[What the exercise asks]
Among the records below, find the line that has "- The way to"; from there, give the lines again exactly, and stop after the line that has "run by itself.".

====== Information

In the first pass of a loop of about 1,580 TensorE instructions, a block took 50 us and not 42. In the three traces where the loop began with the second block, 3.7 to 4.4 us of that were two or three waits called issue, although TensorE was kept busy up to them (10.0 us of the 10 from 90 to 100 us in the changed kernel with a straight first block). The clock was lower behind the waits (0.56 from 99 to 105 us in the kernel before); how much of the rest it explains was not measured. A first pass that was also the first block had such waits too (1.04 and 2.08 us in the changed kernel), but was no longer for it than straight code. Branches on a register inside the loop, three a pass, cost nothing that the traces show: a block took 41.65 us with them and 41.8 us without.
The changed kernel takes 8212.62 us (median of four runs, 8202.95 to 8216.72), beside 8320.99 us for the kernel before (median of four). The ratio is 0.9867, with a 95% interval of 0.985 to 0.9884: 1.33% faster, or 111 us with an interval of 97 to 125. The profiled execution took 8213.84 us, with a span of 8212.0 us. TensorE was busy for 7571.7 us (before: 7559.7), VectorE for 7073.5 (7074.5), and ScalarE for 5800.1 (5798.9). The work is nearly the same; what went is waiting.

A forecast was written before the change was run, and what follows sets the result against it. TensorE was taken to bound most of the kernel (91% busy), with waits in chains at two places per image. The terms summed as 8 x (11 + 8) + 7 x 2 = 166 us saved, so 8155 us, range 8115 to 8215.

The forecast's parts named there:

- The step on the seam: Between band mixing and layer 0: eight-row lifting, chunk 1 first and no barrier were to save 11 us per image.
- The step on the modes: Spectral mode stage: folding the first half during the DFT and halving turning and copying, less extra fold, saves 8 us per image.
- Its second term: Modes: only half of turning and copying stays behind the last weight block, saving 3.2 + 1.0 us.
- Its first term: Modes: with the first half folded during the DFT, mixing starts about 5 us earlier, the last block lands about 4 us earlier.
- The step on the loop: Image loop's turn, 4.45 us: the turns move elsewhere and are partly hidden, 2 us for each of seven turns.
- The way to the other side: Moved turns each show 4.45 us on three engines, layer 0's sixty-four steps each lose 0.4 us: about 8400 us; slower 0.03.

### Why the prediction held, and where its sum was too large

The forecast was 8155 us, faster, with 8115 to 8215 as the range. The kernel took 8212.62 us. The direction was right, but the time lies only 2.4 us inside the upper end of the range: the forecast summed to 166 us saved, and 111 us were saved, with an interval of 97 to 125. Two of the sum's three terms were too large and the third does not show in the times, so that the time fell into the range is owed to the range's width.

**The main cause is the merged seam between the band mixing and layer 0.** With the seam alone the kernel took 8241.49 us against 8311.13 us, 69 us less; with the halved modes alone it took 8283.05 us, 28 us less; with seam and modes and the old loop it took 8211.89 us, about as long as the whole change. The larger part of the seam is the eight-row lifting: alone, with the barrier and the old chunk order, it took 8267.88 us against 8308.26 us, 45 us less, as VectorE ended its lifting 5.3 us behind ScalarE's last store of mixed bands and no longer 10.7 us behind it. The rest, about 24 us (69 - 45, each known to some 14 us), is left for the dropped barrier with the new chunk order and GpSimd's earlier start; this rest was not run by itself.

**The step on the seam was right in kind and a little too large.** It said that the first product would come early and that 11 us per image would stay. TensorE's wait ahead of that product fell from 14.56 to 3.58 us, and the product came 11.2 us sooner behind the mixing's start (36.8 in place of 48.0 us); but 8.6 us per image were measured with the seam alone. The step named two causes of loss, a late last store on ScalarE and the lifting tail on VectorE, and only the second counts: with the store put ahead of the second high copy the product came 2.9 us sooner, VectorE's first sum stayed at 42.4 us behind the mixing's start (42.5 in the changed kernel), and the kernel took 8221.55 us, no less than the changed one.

============

[Your response]
- The way to the other side: Moved turns each show 4.45 us on three engines, layer 0's sixty-four steps each lose 0.4 us: about 8400 us; slower 0.03.

### Why the prediction held, and where its sum was too large

The forecast was 8155 us, faster, with 8115 to 8215 as the range. The kernel took 8212.62 us. The direction was right, but the time lies only 2.4 us inside the upper end of the range: the forecast summed to 166 us saved, and 111 us were saved, with an interval of 97 to 125. Two of the sum's three terms were too large and the third does not show in the times, so that the time fell into the range is owed to the range's width.

**The main cause is the merged seam between the band mixing and layer 0.** With the seam alone the kernel took 8241.49 us against 8311.13 us, 69 us less; with the halved modes alone it took 8283.05 us, 28 us less; with seam and modes and the old loop it took 8211.89 us, about as long as the whole change. The larger part of the seam is the eight-row lifting: alone, with the barrier and the old chunk order, it took 8267.88 us against 8308.26 us, 45 us less, as VectorE ended its lifting 5.3 us behind ScalarE's last store of mixed bands and no longer 10.7 us behind it. The rest, about 24 us (69 - 45, each known to some 14 us), is left for the dropped barrier with the new chunk order and GpSimd's earlier start; this rest was not run by itself.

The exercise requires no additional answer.